While the rising price of oil is quickly reflected in the dollars flowing into your gas tank, there's another energy source that's going up even faster than oil. In fact, the price has gone is up 100% in less than a year.
Benchmark prices for some grades of electricity-generating steam coal are more than $100 for a metric ton, double September’s price. Metallurgical coal, the type used in steel making, has tripled in some contracts.
Only a year ago, it was eye-opening to see met coal contracts coming in above $100, but to see steam coal at this rate is astounding. Little wonder that investors are ecstatic about the coal industry.
Year to date, shares of Arch Coal Inc. are up 41%. The biggie of the industry, Peabody Energy Corp., has waxed 24% -- and 94% from its August trough. ... Kohler rates Massey Energy Co. a buy for its concentration in metallurgical coal, the sweet spot of the market.

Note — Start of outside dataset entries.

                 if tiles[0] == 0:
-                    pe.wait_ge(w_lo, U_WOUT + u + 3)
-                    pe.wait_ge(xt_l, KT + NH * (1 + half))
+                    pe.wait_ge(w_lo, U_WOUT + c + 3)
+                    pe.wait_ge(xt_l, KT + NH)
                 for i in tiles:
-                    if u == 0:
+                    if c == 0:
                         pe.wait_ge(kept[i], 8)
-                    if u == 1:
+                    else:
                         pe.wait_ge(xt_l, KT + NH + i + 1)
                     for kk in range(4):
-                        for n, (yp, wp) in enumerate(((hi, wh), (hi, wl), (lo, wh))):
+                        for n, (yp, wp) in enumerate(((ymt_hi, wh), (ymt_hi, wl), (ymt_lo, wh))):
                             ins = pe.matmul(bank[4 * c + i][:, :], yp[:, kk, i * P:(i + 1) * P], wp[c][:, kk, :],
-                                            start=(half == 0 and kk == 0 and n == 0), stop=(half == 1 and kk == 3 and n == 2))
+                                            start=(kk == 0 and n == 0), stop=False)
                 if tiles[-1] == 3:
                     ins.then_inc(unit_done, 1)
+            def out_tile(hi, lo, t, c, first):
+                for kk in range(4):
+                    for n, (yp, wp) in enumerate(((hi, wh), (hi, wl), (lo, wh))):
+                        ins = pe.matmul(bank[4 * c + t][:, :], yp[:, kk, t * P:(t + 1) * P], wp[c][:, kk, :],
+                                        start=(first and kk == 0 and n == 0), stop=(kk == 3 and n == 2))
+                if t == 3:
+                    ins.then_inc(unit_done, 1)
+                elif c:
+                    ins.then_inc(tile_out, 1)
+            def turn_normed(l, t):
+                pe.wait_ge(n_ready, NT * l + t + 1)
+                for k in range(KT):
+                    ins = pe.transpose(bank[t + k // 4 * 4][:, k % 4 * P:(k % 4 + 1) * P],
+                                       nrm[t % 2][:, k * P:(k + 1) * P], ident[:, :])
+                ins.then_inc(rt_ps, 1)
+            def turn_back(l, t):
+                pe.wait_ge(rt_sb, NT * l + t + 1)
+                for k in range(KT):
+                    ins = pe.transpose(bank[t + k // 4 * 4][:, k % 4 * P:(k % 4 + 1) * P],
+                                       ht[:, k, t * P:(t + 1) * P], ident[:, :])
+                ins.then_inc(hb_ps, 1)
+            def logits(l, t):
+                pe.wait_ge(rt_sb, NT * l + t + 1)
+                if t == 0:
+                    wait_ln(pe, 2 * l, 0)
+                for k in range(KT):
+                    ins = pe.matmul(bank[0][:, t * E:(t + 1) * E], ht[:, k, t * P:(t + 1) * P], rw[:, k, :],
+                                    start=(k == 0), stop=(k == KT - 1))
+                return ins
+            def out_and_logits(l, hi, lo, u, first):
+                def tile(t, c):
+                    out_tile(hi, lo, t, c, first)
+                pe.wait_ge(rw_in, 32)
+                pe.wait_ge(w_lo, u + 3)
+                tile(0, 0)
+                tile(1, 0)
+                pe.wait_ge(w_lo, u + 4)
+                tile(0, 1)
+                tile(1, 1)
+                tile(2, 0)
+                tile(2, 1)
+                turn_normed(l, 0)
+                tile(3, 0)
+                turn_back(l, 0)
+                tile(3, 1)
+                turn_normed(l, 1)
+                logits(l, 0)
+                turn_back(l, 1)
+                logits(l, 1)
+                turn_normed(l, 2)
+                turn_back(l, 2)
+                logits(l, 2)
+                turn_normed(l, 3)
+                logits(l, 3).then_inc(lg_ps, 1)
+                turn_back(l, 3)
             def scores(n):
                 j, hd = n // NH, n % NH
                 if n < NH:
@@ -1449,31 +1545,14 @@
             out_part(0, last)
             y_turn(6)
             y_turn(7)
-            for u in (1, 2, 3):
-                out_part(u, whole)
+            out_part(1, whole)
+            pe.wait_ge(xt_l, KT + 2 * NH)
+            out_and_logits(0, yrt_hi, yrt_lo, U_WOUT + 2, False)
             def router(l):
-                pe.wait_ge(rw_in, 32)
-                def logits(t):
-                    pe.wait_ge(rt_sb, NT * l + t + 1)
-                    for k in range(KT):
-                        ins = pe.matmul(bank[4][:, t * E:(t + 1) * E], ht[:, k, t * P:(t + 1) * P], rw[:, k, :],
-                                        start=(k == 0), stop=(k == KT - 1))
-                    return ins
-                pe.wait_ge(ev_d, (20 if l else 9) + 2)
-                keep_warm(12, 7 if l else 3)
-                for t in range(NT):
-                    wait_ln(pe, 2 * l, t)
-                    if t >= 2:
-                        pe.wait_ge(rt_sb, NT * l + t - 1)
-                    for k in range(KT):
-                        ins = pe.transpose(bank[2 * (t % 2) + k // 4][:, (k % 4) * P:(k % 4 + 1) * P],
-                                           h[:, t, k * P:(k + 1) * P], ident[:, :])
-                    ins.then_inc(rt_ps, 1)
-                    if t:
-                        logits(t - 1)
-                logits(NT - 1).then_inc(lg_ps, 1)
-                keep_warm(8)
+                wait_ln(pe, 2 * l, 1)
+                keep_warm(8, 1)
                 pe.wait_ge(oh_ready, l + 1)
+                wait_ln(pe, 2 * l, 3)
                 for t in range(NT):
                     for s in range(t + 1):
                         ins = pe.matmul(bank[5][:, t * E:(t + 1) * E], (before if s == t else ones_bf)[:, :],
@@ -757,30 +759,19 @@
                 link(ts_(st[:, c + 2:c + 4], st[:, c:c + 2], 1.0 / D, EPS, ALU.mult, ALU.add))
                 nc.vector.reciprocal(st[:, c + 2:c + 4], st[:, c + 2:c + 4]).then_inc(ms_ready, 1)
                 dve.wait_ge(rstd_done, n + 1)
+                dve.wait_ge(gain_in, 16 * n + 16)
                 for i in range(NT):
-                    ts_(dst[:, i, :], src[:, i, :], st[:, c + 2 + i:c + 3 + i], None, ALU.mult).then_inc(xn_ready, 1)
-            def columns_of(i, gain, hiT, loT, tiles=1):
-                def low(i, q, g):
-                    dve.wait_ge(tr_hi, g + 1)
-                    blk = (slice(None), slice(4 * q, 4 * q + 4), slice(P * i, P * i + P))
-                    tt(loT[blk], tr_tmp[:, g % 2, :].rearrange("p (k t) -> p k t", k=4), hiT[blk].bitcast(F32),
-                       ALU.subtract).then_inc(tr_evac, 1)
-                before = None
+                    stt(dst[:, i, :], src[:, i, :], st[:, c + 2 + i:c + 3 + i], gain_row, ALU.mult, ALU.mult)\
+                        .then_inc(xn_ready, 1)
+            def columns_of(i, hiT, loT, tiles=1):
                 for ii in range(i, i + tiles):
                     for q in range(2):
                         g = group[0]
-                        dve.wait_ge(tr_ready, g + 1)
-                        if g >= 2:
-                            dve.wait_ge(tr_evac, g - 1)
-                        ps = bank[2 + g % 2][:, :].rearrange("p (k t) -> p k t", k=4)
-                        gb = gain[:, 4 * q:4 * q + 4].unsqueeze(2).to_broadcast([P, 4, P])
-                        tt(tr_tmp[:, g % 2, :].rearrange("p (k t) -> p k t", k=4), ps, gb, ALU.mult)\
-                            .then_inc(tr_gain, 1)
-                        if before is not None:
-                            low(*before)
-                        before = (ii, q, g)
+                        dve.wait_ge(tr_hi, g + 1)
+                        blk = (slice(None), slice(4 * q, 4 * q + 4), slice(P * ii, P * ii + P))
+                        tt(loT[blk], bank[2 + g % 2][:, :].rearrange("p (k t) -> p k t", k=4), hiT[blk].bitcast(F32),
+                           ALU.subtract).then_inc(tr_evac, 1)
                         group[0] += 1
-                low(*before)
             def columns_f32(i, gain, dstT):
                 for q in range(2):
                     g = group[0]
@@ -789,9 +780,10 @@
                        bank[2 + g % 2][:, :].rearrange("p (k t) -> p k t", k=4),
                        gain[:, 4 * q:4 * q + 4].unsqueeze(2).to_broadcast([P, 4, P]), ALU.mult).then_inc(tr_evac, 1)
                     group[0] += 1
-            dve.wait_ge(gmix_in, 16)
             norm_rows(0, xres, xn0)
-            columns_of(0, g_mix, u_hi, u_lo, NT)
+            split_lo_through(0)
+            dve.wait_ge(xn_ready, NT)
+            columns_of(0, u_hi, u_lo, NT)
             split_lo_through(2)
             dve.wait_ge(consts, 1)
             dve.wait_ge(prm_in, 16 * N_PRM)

You may remember Massey Energy from the number of mine deaths, from their toxic flood 25x the size of the Exxon Valdez disaster, and for having the CEO take a supreme court judge on vacation to the Rivera while his company was waiting for a decision on a $76 million judgment. Regardless, as far as the investment community is concerned, Massey is a "buy."
Nothing like that disconnect between dollars and damage.
But while the cost to the consumer hasn't been as obvious as the cost of oil, sooner or later (probably sooner) that cost is going to show up in your electric bill. And, like oil, it'll show up in the cost of everything manufactured using electricity, which is... pretty much everything.
And of course, when it comes to coal, the cost isn't all in the bill.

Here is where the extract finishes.